Author: Xiao yaya
As a member of aikesheng DBA team, he is responsible for solving database faults and platform problems in the project, and has a special liking for database high availability and distributed technology.
Source: original contribution
*It is produced by aikesheng open source community. The original content cannot be used without authorization. For reprint, please contact Xiaobian and indicate the source.
When verifying the application docking function, the customer’s dble test environment found that a function failed to produce results for a long time and reported an error of timeout. It is learned from the customer that this error will appear when the function fails to obtain the back-end data return at a given time.
The current dble version is 2.19.07.3 and the database version is mysql-5.7.25. The two tables cusvaa and cusm involved in business SQL are split tables, with data volumes of 67 and 7600W respectively; The join condition is the stringhash used by the fragmentation key and fragmentation rules. It is divided into 8 slices, each with a length of 10. After the customer engineer fed back the above situation, he asked me a question: “the association condition is the fragmentation key, and the fragmentation rules are the same. Why is the execution efficiency so slow?”
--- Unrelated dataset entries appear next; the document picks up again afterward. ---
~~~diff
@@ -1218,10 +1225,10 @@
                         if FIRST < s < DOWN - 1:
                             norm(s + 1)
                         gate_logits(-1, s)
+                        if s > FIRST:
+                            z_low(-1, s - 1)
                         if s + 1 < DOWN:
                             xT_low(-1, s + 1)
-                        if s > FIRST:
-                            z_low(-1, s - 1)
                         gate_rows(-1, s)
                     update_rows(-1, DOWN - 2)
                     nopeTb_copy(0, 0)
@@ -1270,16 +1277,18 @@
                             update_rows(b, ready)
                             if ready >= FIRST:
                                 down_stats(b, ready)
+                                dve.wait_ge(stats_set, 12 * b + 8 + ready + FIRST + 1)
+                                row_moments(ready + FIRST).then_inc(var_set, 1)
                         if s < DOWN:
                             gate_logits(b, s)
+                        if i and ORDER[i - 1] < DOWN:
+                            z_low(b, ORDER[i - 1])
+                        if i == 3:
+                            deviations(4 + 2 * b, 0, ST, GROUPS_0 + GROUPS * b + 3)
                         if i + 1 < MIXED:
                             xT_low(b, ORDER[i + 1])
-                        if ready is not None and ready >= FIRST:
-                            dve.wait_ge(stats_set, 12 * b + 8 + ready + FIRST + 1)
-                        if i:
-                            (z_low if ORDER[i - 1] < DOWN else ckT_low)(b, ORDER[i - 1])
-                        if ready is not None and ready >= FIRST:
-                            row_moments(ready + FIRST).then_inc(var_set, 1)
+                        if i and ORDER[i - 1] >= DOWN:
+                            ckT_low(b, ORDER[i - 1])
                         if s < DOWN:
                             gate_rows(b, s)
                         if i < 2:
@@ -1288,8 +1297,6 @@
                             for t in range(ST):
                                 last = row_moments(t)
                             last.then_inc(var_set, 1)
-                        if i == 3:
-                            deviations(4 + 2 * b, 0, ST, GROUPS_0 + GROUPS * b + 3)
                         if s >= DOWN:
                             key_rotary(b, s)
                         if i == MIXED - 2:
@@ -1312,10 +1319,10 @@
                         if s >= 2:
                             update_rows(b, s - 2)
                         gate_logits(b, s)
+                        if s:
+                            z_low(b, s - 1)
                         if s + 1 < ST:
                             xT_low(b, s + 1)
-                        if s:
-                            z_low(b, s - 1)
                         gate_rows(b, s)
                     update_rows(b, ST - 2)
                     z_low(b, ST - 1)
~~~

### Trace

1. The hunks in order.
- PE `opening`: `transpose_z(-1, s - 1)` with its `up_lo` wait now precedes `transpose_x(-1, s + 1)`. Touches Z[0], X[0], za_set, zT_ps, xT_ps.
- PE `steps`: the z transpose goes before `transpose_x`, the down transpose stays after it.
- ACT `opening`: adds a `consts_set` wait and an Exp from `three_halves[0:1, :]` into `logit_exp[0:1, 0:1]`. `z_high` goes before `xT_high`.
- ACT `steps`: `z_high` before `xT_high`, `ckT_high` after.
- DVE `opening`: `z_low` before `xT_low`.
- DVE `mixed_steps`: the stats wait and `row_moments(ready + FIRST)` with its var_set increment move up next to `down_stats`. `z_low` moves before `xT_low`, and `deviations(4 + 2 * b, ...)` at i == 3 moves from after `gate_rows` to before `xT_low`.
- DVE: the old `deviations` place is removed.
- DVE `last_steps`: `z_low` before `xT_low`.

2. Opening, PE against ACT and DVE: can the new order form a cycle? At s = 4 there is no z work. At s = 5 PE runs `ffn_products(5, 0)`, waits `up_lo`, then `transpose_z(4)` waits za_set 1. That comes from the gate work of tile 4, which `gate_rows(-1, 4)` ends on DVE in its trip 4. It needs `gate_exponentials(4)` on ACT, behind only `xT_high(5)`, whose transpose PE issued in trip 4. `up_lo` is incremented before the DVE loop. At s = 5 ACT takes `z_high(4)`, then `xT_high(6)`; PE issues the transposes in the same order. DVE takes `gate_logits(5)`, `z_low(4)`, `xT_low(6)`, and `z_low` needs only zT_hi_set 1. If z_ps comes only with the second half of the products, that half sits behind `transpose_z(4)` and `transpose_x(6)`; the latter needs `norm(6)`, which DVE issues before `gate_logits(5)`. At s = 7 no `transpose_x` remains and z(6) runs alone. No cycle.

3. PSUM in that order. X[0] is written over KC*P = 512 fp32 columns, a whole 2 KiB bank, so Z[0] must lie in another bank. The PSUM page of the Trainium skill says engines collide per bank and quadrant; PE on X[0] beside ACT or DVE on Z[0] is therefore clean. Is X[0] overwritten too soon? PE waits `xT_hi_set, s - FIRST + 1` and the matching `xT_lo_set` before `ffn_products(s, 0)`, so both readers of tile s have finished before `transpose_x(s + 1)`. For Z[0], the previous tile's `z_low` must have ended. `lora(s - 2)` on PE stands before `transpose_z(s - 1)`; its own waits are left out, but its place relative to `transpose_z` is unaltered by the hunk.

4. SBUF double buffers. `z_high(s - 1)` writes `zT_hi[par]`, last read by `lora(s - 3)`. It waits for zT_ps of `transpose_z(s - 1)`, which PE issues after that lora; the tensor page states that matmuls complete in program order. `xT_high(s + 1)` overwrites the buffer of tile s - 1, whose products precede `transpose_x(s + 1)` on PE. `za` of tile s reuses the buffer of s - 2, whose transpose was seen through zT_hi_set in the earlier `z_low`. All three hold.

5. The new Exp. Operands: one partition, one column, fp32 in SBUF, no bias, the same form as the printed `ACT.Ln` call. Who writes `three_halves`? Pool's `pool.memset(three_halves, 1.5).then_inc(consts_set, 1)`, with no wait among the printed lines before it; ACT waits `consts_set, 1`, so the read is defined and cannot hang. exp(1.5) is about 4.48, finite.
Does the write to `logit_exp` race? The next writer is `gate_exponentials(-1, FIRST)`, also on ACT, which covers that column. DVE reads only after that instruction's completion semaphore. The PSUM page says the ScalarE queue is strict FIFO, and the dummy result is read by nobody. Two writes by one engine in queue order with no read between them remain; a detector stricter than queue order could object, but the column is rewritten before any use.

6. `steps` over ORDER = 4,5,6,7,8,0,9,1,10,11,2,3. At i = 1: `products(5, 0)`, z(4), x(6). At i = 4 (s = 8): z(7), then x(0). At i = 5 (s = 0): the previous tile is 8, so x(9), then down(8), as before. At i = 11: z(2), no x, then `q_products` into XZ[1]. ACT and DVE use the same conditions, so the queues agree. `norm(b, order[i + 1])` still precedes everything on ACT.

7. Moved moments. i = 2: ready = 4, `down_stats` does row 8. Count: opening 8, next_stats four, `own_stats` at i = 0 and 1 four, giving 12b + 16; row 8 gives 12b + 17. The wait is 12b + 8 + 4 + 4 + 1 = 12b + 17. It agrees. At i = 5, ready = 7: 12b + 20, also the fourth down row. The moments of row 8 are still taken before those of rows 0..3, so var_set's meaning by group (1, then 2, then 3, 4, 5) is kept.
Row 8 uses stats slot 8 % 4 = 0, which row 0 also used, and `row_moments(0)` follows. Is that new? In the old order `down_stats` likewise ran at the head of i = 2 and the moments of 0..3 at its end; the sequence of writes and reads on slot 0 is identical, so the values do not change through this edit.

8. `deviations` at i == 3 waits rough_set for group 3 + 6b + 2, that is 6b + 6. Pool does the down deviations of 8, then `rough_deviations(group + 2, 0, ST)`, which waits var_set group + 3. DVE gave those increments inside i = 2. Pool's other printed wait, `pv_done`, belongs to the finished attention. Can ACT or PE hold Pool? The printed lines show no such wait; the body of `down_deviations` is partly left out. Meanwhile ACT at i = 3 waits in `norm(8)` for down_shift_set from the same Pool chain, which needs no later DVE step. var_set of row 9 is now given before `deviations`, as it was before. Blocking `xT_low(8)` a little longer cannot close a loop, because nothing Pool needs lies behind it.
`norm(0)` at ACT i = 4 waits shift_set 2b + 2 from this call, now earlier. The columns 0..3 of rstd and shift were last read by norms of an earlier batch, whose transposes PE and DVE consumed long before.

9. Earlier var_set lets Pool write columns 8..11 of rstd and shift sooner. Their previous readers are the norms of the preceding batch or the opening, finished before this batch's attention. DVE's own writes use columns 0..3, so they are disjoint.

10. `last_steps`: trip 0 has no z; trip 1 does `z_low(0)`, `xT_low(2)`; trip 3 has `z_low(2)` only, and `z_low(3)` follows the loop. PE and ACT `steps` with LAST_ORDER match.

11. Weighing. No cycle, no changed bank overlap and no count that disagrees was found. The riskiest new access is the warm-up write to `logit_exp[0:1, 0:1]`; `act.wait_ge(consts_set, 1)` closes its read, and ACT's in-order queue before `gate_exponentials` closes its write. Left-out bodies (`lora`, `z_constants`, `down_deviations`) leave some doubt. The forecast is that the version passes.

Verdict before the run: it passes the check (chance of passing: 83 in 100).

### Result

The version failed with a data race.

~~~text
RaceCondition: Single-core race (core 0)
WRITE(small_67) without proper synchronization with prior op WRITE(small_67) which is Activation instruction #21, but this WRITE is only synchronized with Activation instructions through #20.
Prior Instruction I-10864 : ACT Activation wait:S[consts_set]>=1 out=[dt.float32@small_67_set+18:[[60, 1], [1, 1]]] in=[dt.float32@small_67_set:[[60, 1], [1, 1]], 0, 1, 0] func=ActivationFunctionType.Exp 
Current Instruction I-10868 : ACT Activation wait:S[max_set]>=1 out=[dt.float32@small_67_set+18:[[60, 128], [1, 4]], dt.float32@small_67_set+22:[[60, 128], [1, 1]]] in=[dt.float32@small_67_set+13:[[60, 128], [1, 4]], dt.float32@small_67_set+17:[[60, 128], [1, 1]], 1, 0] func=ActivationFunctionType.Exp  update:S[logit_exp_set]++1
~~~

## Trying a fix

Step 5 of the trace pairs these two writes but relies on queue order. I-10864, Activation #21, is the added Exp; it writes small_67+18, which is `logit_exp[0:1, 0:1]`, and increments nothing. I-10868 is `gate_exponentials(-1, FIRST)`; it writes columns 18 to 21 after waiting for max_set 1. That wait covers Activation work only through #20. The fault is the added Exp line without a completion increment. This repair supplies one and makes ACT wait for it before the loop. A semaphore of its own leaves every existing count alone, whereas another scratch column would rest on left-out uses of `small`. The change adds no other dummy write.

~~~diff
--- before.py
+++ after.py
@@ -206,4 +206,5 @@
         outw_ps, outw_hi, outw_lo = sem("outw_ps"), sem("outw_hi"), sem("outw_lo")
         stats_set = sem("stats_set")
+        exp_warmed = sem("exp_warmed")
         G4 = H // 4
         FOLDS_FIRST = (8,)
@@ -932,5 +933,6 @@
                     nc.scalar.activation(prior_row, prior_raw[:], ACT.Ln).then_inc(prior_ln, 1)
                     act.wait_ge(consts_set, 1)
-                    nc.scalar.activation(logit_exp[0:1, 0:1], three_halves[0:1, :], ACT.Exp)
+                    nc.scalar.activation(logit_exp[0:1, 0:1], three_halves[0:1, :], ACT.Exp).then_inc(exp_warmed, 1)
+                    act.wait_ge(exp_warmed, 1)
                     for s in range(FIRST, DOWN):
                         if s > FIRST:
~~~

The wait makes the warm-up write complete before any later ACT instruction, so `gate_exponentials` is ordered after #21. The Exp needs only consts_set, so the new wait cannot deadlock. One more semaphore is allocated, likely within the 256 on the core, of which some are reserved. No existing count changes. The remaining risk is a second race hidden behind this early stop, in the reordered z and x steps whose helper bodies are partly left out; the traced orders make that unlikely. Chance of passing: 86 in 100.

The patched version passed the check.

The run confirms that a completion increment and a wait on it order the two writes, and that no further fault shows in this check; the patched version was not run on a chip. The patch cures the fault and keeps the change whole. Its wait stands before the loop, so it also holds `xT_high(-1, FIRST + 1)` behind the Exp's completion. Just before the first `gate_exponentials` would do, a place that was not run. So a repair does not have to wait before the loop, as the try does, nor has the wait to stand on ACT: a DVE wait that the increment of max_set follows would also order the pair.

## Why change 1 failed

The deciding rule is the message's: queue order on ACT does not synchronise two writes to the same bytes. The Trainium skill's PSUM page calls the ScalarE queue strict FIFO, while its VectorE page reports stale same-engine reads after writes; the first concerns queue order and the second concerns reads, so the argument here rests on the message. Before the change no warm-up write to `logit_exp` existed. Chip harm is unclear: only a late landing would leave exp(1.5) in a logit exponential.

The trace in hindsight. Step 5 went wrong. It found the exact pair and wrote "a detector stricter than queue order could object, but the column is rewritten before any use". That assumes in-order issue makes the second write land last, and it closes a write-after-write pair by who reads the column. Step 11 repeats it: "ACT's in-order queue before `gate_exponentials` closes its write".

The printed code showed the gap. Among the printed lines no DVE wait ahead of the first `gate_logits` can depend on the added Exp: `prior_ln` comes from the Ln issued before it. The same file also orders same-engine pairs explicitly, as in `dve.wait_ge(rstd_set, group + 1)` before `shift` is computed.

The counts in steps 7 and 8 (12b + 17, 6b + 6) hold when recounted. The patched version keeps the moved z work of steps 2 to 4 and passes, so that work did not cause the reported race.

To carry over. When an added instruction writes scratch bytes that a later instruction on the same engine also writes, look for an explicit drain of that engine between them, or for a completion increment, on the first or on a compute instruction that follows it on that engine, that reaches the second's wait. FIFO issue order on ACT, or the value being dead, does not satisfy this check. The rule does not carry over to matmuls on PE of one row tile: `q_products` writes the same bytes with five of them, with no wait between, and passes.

With the customer’s questions, the problem investigation began. The SQL that should be executed for this function at that time is as follows:
When I see this screenshot, my first hunch is that the execution time is too long. Is the fragment key condition of join invalid? Then asked the customer for an implementation plan.
The SQL execution plan at dble layer is as follows:
After obtaining this information, we can basically confirm that the partition key has no effect. In the execution plan, it can be clearly seen that dble splits and distributes SQL to each partition, obtains and sorts all data from the partition, and then performs merge and join operations in the dble middle layer.
Normally, SQL should be distributed to each partition, and the execution results of each partition should be returned to dble for merge operation directly.
Thinking of the same splitting rule stringhash that the customer said, I couldn’t help muttering. Does the customer configure hashslice? The customer was then asked to provide the dble configuration file.
Seeing the rule.xml file provided by the customer, I really verified my conjecture. Although the same sharding rule stringhash is used, the specific sharding function configuration is different, which is clearly two sharding rules.
After that, the customer and business development confirmed the value range of the fragmentation key and adjusted the fragmentation function. As follows:
After adjustment, load dynamically to make the configuration effective. View the SQL execution plan again:
After seeing the execution plan, confirm that the current partition key works, and then ask the customer to verify the function again. The result is also responded in seconds.
For function configuration of stringhash, not only partitionlength  and partitioncount  arrays need to be defined, but also hashslice binary needs to be configured. During SQL parsing and routing, dble will judge all the contents of the sharding rules. Only the SQL with the same sharding rules will be directly distributed to each shard. After the calculation results are returned to the dble layer for merge operation. On the contrary, it is necessary to retrieve all the data from the shard to the dble layer for merge and join operation. When dealing with the slow execution of SQL in dble environment, we should not only obtain the execution of SQL, but also confirm whether the description provided by the customer is consistent with the actual situation.